On the list of foreign policy headaches facing the Biden administration, Iran’s nuclear program ranks near the top. The Obama administration negotiated at least an interim solution to the problem, but went back to square one under the Trump White House. President Biden remains committed to restoring the previous agreement (the Joint Comprehensive Program of Action or JCPOA), but that is an increasingly doubtful prospect.
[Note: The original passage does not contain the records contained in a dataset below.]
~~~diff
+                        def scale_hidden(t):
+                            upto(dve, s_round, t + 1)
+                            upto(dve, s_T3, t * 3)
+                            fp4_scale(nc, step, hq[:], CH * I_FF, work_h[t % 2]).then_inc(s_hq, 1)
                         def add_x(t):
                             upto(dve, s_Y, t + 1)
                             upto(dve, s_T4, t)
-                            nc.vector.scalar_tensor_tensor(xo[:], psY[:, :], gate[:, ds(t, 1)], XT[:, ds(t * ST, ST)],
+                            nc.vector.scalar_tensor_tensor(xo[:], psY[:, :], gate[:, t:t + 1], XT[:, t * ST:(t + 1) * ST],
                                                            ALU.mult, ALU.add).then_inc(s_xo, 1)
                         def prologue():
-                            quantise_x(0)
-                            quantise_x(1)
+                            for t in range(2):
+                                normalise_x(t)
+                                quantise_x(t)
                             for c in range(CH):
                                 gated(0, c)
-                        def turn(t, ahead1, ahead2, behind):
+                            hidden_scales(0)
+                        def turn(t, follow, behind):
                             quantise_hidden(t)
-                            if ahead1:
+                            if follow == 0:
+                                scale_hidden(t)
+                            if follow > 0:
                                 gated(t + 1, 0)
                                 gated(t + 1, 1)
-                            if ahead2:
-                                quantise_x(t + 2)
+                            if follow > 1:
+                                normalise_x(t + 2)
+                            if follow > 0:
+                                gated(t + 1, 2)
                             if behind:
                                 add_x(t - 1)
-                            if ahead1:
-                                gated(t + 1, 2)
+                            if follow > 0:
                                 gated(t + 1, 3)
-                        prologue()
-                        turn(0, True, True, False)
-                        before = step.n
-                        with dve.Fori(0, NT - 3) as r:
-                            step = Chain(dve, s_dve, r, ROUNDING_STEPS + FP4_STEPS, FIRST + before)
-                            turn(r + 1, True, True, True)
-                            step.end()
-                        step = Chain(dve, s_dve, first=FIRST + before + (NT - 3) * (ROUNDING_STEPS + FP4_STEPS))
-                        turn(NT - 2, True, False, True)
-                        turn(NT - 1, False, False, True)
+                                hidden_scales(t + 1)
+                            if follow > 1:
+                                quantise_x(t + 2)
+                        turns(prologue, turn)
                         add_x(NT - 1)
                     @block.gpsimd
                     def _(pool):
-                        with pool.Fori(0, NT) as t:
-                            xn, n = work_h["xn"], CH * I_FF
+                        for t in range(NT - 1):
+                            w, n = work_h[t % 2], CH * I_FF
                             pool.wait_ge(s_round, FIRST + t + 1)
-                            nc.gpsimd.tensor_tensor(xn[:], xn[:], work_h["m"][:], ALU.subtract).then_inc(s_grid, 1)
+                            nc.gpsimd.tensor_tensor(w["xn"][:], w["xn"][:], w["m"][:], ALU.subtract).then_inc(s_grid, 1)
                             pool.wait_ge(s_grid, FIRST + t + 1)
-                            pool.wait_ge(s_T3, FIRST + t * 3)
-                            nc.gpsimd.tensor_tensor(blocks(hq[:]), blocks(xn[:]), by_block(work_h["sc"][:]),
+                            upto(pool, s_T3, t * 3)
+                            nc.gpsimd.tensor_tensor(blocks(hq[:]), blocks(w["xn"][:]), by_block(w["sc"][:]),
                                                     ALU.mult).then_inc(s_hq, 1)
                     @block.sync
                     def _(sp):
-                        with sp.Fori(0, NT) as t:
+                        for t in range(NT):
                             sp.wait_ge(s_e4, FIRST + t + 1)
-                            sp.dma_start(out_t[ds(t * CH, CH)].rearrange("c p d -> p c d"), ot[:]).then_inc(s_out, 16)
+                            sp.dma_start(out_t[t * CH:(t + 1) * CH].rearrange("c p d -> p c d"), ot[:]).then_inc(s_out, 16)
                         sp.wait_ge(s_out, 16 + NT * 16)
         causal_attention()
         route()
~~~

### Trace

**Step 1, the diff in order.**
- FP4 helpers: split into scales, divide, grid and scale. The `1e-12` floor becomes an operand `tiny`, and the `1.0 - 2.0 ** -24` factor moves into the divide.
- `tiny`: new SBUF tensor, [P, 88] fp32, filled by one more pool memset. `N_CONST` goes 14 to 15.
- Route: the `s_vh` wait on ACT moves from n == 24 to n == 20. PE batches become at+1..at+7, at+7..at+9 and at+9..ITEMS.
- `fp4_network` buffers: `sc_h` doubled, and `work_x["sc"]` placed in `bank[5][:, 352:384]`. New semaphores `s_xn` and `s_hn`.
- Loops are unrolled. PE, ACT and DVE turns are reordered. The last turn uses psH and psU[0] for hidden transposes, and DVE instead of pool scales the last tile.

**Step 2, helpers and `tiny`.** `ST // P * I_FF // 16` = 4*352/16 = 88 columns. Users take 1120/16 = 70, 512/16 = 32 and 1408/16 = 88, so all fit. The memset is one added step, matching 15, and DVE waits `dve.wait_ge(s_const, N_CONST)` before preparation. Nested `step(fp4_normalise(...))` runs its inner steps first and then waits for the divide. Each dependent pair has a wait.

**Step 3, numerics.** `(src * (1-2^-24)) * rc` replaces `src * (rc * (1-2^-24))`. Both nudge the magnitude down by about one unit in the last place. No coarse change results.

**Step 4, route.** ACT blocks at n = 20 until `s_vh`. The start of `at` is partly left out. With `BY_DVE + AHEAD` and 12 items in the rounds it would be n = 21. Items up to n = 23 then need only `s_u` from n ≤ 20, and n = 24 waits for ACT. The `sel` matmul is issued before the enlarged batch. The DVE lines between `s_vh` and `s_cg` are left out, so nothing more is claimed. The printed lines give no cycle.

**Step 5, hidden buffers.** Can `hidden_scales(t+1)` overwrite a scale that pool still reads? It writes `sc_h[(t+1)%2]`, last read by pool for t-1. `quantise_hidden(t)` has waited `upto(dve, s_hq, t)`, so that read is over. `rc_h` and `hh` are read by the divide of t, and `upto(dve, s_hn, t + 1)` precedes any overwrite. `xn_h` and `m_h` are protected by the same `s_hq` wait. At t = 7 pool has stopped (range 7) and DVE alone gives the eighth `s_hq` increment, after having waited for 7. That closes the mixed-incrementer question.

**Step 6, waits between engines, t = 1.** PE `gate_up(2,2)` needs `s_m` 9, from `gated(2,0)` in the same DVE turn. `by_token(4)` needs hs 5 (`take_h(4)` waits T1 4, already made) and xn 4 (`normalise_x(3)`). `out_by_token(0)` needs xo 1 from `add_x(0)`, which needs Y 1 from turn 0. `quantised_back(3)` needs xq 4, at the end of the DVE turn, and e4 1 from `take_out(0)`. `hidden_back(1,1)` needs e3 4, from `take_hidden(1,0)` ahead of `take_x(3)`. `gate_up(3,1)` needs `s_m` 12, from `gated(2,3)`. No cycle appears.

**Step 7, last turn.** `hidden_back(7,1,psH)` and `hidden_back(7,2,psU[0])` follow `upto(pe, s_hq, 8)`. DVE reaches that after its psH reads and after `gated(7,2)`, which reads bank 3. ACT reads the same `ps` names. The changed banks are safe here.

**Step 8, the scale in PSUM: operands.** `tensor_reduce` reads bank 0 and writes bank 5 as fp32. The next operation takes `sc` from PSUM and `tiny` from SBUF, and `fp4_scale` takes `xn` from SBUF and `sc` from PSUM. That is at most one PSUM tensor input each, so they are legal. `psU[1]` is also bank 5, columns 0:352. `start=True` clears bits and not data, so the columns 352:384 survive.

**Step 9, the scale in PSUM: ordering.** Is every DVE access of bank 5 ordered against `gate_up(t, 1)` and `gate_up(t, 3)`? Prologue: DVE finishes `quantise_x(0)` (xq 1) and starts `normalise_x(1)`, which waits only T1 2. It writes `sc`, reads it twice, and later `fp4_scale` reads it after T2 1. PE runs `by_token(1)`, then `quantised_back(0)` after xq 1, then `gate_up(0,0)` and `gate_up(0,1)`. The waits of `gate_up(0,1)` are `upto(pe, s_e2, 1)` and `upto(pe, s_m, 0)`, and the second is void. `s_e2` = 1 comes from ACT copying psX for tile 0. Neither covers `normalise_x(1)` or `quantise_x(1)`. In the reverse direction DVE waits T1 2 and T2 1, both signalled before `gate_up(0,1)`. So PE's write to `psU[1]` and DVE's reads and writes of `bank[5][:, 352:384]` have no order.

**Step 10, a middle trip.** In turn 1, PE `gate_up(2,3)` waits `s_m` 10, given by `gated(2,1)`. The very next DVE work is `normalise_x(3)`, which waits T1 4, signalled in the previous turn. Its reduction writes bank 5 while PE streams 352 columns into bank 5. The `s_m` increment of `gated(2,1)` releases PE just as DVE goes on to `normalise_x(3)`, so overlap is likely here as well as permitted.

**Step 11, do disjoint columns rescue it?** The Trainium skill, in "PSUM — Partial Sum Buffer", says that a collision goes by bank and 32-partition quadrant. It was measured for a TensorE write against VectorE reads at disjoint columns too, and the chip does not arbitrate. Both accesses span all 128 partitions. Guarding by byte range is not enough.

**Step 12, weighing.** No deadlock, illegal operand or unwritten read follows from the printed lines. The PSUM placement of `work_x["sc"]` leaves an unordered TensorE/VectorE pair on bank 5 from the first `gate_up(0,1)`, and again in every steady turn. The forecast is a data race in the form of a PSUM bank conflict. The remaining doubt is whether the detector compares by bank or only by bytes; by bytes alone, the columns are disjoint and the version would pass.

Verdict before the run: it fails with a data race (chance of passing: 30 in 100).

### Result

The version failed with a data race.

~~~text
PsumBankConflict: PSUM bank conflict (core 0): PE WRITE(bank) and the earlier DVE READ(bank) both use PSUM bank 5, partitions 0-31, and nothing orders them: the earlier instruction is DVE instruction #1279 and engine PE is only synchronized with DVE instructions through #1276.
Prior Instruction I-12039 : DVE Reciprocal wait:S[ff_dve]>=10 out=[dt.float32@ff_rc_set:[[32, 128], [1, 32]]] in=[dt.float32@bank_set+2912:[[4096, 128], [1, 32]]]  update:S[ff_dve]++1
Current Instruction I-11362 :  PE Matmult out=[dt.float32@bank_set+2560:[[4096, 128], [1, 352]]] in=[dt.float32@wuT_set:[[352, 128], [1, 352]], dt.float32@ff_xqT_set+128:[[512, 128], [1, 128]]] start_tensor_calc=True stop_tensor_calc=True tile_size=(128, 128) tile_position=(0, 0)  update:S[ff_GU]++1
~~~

The enmity that pervades U.S.-Iranian relations is pervasive, but also artificial.  As late as the 1970s, relations with Iran under the Shah were close, even cordial.  The Nixon administration viewed Iran as an important security partner in the region.  Iran was also close to Israel.  That was not particularly surprising; Shiite Iran had tense relations with the Sunni Arab world — the same countries that were avowed enemies of Israel.  However, in 1979, the revolution led by Shiite clerics under Ayatollah Khomeini overthrew the Shah and Iran proclaimed that America, “the Great Satan,” was the enemy of the revolution.  “Death to America” became the battle cry in the Iranian streets.  Along the way, the U.S. Embassy in Tehran was seized by a mob and the embassy personnel taken hostage for 444 days.

Khomeini’s hostility reflected anger over U.S. support for the Shah, but also his ambition to remake the entire region into a reflection of the Iranian revolution.  Iran fought a debilitating war with Sunni-led Iraq and supported violent Shiite movements in Lebanon (Hezbollah), Yemen (Houthis), and, more recently, Shiite militias in Iraq, as well as the heterodox Assad regime in Syria — all adversaries of the United States.

For the United States and the outside world, the question has been whether this is real — or are the Iranians secretly building a weapons program? 

Beginning under the Shah, Iran has been determined to build a domestic nuclear energy industry.  The clerics eagerly embraced the Shah’s program.  Khomeini and his successor have stated repeatedly that Iran wants nuclear energy, not nuclear weapons.  For the United States and the outside world, the question has been whether this is real — or are the Iranians secretly building a weapons program?  The Netanyahu government in Israel stridently declared that Iran was indeed seeking nuclear weapons —and that Israel would “never” allow it to succeed.  Netanyahu’s position was not just rhetorical.  Israel mounted a relentless program of clandestine sabotage and assassination inside Iran designed to cripple the nuclear program.  There were a number of spectacular successes, but taken together, they could do no more than delay Iran’s efforts.  They might even backfire by convincing skeptical Iranians that nuclear weapons were, in fact, necessary to deter Israel.  Netanyahu’s solution to these problems was to convince the United States to attack Iran and destroy its nuclear infrastructure — on Israel’s behalf.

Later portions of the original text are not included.